Mike Driven Development: What I Learned Making My Own JIT Language

Wednesday, June 27, 2018

What I Learned Making My Own JIT Language

Early last year I started creating a little JIT language named Vaiven. It is a super minimal little language including objects, lists, control flow, functions, ints, and doubles. Vaiven currently includes GC, an interpreter, a first pass assembler, and hot code gets optimized via an SSA optimization pipeline. The assembled code can call back into the interpreter as needed and vice versa. It's a functioning (but tiny) JIT. It was a super fun little project, and I had a number of reasons why I wanted to make it.

After creating Wake, which AOT compiled into JS, I wanted to go from AOT to JIT, from the "assembly" of the web to, well, real assembly!

I imagined a sort of ncurses-as-a-language TUI framework (Text User Interface), and that gave me an excuse to create a new language. I think it will work better as a language than a library for reasons detailed in my original blogpost about why I wanted to make it. This is not entirely crazy, as Elm sort of took the same approach. The TUI part is still completely untouched because it’s really something outside of my expertise. Still, it’s possible that a good, tailored JIT like what I have started with Vaiven will make such a TUI language possible.

I was also a few months into newly joining the Dart team. Dart was created by the minds behind V8. As a perk of my job, I was able to ask some brilliant VM engineers questions, and I wanted to understand the roots of my project language as well as I could.

The current state of Vaiven has some gaping holes — it has no object literal syntax, no load/store optimization, or stack traces, and the GC is a pile of hacks for reasons I wish I had space to fit into this post. Nevertheless, what I was able to do taught me a lot about JITs in general — how to best use them, when to trust or distrust them, how a JIT affects language design. And what I didn't do has arguably taught me even more! I simply needed to write up my thoughts about it.

A Brief Tour of Vaiven

Vaiven has a very keyword-based syntax, and so defining a function looks like this:

fn foo is
  0
end

Typing that into the debug version of the JIT gives you a bunch of assembly output, shown below.
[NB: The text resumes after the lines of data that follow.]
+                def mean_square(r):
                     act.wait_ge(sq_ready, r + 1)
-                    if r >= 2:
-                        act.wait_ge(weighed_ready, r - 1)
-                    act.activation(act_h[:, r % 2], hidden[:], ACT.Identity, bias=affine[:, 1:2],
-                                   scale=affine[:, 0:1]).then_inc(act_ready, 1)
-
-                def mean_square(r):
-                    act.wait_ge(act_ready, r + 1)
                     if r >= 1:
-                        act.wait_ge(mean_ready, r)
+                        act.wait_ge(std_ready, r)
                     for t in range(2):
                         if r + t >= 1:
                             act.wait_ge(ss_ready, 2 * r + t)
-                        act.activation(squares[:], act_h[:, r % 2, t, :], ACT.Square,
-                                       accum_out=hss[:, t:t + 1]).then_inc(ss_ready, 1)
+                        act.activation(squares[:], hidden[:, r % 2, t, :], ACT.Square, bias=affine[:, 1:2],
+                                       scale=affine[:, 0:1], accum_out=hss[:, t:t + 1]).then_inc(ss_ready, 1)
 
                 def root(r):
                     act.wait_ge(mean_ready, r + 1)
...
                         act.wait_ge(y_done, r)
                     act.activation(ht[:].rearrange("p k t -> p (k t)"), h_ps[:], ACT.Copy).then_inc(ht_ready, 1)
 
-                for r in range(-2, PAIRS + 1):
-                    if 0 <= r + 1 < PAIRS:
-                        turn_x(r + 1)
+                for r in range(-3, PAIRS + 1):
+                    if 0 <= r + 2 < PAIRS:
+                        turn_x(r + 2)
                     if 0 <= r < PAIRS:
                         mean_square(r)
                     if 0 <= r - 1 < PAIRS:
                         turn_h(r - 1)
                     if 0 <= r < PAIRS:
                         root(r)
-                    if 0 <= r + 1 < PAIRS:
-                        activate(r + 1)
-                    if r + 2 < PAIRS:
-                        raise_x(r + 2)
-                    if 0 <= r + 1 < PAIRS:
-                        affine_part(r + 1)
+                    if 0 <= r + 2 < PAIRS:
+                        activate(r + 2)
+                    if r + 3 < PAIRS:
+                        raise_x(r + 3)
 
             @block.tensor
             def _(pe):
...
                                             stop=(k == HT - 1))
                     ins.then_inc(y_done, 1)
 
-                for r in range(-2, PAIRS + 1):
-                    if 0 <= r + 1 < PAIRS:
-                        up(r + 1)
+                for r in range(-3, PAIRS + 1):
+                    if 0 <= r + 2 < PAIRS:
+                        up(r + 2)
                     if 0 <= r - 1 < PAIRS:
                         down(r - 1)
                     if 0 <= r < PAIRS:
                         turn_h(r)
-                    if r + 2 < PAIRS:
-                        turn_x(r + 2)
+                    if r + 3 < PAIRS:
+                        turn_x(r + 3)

At the moment, functions are eagerly compiled for the first optimization level (which is, almost none). This can be lazy in the future.

push rbp
mov rbp, rsp
mov eax, dword [+94810657183568]        ; mov v0, dword [+94810657183568]
add eax, 1                              ; add v0, 1
mov dword [+94810657183568], eax        ; mov dword [+94810657183568], v0
cmp eax, 10                             ; cmp v0, 10
je L2                                   ; je L2
L10:
mov rax, 281474976710656                ; mov v3, 281474976710656
jmp L1
L2:
mov rdi, 140730010364832                ; mov v4, 140730010364832
mov rsi, 94810657183664                 ; mov v5, 94810657183664
call 94810634424347
call rax
L1:
mov rsp, rbp
pop rbp
ret

Most of this code is going crazy with giant integers — these are magical addresses specific to the compilation of this function. Each function gets, in addition to assembly that can run it, an object that tracks the data types used and waits for the function to get “hot” to optimize it.

The first value, 94810657183568, is the memory address of the call counter. You can see we get the value at that address in dword form (32 bit int). We add 1 to it to track the current function call, and we then store that 32 bit result back in memory.

We then cmp eax, 10. So on the 10th invocation, we je (jump on equal) to L2, which has more fancy big numbers!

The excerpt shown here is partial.